The Computational Pathology (ComPath) theme focuses on tissue-based image analysis, computational pathology, and AI for objective quantification, improved risk stratification, and therapeutic response prediction. In addition, we are continuing our long-term research activities on development of robust bioinformatic workflows for RNA- and DNA-sequencing, thereby a) enabling comprehensive understanding of the genetic basis of traits, diseases and biological processes, and b) contributing to discovery of novel biomarkers. Once novel image-based algorithms and bioinformatic workflows are established, practical clinical utility is assessed by the ClinPath theme and pipelines are integrated as end-to-end PARTS services for the department and its Erasmus MC partners. The PHANTOM (PatHology Artificial iNTelligence platfOrM) group in ComPath have embarked on creating a world class AI partnership with Radiology (BIGR), TU Delft and international research partners.

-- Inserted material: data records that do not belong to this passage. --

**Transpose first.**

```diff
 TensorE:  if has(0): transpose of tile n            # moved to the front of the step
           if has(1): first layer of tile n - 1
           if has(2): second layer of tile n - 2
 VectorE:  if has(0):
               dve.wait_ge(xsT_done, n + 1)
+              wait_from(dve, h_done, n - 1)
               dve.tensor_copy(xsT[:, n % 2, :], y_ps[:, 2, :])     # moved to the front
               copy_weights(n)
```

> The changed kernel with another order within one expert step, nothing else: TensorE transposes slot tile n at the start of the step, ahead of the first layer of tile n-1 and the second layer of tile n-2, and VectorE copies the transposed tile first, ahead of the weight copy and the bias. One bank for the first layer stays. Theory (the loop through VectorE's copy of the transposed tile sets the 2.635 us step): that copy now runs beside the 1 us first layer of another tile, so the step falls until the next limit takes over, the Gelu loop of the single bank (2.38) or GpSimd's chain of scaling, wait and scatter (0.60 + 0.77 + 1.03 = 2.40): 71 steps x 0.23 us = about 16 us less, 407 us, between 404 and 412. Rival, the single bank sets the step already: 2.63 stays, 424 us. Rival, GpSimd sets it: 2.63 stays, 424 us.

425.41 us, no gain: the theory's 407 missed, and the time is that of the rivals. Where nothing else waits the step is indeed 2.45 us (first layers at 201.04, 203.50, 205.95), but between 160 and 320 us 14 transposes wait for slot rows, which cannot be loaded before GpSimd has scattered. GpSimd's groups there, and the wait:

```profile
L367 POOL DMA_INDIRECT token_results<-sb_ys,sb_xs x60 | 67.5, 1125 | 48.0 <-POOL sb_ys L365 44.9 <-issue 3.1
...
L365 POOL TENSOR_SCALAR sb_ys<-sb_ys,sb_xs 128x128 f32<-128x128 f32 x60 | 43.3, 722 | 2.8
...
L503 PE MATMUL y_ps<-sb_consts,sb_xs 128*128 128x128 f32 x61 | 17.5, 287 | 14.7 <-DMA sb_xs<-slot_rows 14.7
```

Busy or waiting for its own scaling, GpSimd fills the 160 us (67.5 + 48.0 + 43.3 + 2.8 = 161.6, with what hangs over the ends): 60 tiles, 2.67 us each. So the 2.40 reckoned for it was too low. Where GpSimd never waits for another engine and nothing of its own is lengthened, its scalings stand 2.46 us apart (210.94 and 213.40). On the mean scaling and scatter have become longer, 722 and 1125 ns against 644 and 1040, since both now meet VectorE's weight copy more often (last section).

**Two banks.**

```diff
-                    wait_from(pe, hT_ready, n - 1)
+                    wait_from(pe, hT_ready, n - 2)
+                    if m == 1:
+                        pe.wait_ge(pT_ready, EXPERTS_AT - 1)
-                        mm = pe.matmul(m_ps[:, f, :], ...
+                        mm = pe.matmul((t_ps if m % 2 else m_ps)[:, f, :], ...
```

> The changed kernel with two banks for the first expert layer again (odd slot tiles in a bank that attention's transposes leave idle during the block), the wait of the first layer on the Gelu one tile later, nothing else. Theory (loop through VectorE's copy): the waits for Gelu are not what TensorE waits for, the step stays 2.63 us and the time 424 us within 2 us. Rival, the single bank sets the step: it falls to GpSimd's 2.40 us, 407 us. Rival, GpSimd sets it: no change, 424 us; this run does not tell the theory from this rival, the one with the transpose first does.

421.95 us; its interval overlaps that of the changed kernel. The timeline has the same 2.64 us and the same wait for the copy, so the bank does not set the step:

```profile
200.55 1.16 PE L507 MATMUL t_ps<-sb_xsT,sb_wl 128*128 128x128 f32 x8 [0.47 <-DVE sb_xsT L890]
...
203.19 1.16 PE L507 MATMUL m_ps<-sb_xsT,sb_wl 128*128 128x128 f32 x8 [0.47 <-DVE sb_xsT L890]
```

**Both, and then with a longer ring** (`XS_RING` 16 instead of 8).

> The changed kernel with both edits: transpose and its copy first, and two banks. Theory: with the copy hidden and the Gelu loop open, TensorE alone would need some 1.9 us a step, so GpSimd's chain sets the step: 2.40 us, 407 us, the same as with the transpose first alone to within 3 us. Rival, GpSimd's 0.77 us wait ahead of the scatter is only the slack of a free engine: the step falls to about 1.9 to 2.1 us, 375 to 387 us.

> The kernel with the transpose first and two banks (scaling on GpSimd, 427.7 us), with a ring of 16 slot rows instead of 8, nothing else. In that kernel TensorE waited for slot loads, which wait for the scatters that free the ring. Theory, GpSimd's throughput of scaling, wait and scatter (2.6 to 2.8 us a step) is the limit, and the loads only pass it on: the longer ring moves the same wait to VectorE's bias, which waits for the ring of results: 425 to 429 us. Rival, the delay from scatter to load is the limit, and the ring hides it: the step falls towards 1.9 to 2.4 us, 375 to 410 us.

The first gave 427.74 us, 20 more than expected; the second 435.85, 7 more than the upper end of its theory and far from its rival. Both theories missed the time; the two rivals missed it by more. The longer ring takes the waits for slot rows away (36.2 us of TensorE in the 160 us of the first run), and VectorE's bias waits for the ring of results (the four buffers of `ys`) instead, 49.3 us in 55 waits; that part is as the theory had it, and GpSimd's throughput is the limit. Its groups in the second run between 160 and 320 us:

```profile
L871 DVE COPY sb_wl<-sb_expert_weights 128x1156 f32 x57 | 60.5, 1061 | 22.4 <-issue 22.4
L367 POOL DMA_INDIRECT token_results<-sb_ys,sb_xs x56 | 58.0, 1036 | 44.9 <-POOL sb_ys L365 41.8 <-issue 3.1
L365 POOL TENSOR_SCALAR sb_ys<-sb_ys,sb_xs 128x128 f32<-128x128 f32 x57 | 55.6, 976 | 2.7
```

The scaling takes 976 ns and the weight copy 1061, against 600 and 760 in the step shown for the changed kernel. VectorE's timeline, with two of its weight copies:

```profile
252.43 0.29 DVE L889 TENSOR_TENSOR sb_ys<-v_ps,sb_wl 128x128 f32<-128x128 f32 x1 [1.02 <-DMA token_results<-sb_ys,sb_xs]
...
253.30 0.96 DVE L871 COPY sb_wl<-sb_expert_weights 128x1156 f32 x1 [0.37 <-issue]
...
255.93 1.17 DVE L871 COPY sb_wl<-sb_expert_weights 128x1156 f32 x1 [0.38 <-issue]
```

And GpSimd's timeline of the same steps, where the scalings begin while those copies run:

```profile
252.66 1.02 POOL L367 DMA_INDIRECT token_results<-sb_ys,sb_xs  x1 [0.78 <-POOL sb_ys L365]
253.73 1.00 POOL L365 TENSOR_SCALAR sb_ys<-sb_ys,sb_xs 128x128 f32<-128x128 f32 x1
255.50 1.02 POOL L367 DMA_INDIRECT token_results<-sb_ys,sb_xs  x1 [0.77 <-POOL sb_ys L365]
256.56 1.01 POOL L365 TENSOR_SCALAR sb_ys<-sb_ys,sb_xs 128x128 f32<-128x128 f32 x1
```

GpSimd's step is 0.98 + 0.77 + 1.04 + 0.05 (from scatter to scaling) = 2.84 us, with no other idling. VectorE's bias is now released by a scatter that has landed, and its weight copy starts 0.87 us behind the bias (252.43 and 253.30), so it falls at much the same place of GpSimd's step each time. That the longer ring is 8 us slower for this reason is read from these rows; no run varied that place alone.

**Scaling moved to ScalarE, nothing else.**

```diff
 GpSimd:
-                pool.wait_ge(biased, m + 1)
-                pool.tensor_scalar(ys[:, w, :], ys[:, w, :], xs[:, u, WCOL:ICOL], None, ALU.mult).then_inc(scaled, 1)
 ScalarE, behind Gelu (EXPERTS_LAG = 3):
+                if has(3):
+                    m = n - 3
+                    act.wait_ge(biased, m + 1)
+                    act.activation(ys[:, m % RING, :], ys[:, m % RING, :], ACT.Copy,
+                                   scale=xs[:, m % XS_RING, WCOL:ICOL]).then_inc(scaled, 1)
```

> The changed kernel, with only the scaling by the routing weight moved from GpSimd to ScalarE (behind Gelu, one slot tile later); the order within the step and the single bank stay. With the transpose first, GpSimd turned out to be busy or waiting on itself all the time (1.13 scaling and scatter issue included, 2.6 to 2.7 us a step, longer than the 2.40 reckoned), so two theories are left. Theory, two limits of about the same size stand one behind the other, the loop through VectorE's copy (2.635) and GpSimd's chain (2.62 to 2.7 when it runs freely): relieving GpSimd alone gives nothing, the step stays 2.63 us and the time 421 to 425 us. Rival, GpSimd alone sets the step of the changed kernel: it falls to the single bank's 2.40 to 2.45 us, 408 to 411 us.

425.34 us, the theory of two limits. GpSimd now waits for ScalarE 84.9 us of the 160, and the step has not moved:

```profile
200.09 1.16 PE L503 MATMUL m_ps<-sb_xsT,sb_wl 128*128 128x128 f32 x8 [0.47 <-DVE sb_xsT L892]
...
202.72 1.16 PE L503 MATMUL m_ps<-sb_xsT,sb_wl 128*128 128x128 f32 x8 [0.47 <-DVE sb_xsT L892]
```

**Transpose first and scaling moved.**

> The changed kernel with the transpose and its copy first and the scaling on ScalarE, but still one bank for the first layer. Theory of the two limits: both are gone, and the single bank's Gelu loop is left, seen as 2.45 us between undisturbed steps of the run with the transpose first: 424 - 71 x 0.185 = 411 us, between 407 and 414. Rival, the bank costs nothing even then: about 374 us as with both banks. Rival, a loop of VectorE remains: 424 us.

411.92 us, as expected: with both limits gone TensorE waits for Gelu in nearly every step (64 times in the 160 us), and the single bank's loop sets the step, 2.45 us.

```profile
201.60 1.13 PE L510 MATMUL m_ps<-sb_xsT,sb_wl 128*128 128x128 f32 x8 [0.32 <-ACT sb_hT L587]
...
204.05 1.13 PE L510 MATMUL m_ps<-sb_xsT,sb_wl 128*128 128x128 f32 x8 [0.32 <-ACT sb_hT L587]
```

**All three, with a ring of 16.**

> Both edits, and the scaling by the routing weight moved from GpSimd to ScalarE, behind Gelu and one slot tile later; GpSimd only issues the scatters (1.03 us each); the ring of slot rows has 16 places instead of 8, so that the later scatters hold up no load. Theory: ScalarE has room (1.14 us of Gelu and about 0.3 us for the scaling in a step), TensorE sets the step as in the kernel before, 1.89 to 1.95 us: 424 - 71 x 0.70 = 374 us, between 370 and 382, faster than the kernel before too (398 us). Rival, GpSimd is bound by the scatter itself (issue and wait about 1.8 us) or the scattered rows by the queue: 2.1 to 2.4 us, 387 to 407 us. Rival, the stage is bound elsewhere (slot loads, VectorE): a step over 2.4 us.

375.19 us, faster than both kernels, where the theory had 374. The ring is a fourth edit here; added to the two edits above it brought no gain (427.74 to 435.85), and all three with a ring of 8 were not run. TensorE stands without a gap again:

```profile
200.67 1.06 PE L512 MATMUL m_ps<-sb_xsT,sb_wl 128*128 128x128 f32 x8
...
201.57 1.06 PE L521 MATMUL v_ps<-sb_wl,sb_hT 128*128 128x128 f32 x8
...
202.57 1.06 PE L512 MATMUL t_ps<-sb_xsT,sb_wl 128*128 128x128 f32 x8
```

Specific research lines and aims include to:
1. Develop integrated tissue-based AI models for classification and prediction of clinical behaviour of breast, lung, neuroendocrine, pancreas, skin, eye and thymus tumours (collaboration with ClinPath);
2. Deliver pan-cancer AI models, specifically deep learning, to integrate radiology and pathology tumour features (RadioPathomics);
3. Develop bioinformatic workflows analysing newly generated single cell- and spatial transcriptomics data (collaboration with PARTS);
4. Develop multi-omic bioinformatic workflows and AI models for biomarker discovery, to predict therapeutic response in oncology and transplant pathologies, and to determine antimicrobial resistance (collaboration with MolPath).

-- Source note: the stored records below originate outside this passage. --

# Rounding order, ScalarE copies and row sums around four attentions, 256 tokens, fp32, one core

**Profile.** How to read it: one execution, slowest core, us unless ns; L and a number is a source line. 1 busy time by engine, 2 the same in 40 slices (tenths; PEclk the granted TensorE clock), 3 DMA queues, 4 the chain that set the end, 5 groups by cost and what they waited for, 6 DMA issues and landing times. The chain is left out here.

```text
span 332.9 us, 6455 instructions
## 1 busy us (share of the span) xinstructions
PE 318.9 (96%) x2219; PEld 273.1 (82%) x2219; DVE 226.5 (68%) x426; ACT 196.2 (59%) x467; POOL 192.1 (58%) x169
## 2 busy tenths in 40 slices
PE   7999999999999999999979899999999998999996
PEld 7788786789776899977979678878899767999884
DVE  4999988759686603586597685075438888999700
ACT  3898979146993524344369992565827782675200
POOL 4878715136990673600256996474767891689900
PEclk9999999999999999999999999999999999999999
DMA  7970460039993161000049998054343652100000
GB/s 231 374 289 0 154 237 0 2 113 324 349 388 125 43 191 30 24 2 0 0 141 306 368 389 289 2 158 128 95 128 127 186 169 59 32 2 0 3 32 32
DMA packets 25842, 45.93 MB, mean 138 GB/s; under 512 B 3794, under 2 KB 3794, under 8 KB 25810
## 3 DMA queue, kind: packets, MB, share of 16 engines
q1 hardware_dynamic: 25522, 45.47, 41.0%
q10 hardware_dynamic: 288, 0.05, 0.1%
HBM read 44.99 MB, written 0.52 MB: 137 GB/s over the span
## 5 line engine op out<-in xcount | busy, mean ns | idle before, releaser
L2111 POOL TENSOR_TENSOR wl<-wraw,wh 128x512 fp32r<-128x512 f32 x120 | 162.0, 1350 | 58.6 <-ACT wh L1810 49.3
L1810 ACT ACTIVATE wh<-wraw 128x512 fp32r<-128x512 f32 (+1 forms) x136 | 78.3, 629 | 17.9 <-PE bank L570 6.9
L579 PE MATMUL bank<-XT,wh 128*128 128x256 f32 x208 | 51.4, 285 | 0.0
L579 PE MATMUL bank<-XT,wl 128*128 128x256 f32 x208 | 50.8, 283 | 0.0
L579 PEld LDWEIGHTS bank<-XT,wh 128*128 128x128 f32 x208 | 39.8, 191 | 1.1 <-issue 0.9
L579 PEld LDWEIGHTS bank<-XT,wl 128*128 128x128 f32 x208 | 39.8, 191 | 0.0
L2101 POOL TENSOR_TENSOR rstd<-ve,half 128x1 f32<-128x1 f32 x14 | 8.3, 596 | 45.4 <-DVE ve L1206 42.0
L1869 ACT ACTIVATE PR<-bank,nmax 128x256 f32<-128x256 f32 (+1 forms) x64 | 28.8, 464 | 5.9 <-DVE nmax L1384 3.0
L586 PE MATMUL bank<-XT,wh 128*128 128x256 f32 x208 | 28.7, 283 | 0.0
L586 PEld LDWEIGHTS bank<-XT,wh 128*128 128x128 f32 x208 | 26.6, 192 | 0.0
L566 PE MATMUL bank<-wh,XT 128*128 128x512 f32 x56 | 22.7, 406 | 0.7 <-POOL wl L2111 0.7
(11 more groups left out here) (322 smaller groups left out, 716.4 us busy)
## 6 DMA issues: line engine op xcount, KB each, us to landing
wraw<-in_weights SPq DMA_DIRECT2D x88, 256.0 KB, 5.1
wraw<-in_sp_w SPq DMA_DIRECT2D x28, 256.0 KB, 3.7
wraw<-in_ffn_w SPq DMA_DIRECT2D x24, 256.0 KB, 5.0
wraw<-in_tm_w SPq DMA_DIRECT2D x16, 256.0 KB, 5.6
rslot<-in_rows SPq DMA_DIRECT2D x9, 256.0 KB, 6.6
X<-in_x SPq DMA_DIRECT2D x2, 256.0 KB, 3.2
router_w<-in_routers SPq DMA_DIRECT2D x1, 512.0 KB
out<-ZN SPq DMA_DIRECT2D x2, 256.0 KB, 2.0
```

The Pathology Research and Trial Service (PARTS) specialises in long-honoured pathology techniques such as immunohistochemistry, in situ hybridization, molecular assays (including WGS and liquid biopsies) on FFPE and liquid biopsies, scanning of slides, multiplex scanning, tissue microarray production, spatial transcriptomics Within its mission, the PARTS invests in operational excellence (delivering services within reasonable times and without ISO norms). The PARTS continues to invest in platforms to facilitate new research. In 2024, PARTS acquired two highly innovative, end-to-end platforms: 10x Genomics spatial transcriptomics and DeepCell AI-driven morphotyping of single cells in cytological specimens, blood and urine. These platforms will enhance individualised risk prediction, early disease detection, and monitoring of treatment efficacy through integration of multimodal data. Since PARTS is a facility for research, it will adjust its strategic lines with the requirements of the other three lines of the department. The Erasmus Optical Imaging Centre (OIC) is a microscopy expert centre and officially installed Core Facility, led by Prof. Dr A. B. Houtsmuller. The OIC offers access to more than twenty advanced and diverse microscope systems, supporting the application of cutting-edge microscopy in research at Erasmus MC and beyond. In addition, OIC develops novel methodology aimed at specific biomedical applications.